Two poles of equal heights are standing opposite each other on either side of the road,which is $80\, m$ wide. From a point between them on the road,the angles of elevation of the top of the poles are $60^{\circ}$ and $30^{\circ},$ respectively. Find the height of the poles and the distances of the point from the poles.

(N/A) Let $AB$ and $CD$ be the poles of equal height $h$,and $O$ be the point on the road $BD$ such that $BD = 80\, m$.

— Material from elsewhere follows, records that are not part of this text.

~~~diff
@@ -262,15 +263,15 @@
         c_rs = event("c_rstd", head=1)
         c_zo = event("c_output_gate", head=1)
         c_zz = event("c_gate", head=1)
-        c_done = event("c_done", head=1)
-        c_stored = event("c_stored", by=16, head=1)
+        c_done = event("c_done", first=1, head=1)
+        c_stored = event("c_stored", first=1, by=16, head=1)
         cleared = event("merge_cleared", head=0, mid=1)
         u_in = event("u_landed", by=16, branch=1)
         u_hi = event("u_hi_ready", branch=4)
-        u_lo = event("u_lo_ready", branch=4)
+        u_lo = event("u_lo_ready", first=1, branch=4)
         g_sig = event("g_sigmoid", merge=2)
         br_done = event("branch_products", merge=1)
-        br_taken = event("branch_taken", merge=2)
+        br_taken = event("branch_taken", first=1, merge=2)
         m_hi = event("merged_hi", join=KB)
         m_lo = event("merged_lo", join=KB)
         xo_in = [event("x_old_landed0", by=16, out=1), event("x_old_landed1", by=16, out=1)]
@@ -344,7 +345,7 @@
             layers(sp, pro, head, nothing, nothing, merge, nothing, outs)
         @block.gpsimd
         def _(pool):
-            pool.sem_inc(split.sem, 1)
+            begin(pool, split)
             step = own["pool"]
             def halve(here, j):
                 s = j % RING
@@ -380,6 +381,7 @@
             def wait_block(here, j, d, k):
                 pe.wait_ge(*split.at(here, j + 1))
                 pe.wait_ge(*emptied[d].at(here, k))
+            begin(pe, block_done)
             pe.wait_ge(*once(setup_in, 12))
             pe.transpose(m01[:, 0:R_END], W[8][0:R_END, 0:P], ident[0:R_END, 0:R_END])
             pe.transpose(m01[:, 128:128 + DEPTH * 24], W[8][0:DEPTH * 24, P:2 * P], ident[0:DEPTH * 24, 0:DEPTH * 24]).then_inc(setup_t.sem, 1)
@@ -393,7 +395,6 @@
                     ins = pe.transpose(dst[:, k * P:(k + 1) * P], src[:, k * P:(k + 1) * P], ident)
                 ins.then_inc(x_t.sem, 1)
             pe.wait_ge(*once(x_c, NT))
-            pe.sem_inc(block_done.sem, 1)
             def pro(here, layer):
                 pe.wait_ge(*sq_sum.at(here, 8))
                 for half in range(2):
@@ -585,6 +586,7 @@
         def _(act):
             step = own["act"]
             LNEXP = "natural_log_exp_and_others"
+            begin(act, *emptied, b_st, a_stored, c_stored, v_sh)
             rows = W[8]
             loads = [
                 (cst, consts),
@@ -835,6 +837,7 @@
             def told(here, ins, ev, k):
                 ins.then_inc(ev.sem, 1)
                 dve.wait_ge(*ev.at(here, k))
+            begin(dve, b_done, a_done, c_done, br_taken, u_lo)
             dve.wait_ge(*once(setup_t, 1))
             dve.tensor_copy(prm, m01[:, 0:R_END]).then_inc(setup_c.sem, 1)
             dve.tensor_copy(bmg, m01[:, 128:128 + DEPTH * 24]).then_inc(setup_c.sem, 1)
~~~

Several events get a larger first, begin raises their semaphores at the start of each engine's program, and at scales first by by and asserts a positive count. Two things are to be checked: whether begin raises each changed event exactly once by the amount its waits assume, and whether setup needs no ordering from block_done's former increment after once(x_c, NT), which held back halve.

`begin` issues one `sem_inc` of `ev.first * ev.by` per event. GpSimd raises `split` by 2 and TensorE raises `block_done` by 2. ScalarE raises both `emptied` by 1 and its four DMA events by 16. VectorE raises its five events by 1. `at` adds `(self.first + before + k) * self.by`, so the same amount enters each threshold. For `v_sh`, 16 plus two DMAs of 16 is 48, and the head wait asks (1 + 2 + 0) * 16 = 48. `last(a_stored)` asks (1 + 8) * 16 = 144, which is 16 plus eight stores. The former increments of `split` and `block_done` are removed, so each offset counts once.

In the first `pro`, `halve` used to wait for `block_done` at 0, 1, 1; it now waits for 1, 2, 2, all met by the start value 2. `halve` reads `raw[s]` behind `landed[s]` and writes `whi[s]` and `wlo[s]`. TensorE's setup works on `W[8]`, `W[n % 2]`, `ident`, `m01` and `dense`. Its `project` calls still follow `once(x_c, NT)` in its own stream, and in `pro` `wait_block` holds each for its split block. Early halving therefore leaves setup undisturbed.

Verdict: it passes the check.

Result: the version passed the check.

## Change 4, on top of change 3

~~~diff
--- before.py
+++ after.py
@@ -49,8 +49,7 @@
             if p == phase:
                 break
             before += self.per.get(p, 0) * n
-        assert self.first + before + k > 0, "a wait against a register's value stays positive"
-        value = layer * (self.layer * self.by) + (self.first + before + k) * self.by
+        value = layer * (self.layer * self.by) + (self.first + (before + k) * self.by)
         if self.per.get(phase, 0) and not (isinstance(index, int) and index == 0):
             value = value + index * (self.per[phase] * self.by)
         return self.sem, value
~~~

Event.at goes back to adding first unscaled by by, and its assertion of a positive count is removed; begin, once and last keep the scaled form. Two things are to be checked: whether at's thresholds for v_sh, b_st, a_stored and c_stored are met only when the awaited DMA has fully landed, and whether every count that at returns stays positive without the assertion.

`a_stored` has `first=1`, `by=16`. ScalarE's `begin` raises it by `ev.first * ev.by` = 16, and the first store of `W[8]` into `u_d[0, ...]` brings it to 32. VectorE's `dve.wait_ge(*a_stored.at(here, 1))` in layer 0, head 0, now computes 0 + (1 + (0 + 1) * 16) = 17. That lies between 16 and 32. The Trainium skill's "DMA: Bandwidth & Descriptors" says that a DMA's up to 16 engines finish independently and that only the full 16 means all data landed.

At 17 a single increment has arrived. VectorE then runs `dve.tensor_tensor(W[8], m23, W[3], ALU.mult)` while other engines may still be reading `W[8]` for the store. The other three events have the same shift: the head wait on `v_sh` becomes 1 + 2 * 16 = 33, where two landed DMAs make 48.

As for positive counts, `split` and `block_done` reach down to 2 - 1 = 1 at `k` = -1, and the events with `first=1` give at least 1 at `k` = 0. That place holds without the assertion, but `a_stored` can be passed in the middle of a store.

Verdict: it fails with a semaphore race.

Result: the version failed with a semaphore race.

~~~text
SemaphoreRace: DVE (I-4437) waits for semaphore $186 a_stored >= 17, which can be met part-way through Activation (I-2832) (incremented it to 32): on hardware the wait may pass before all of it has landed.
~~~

Let $BO = x\, m$,then $OD = (80 - x)\, m$.
In $\triangle ABO$,$\tan 60^{\circ} = \frac{AB}{BO} \implies \sqrt{3} = \frac{h}{x} \implies h = x\sqrt{3} \quad \dots(1)$.
In $\triangle CDO$,$\tan 30^{\circ} = \frac{CD}{OD} \implies \frac{1}{\sqrt{3}} = \frac{h}{80 - x} \implies h = \frac{80 - x}{\sqrt{3}} \quad \dots(2)$.
Equating $(1)$ and $(2)$:
$x\sqrt{3} = \frac{80 - x}{\sqrt{3}}$
$3x = 80 - x$
$4x = 80 \implies x = 20\, m$.
So,$BO = 20\, m$ and $OD = 80 - 20 = 60\, m$.
Substituting $x$ in $(1)$:
$h = 20\sqrt{3}\, m$.
Thus,the height of the poles is $20\sqrt{3}\, m$ and the distances of the point from the poles are $20\, m$ and $60\, m$.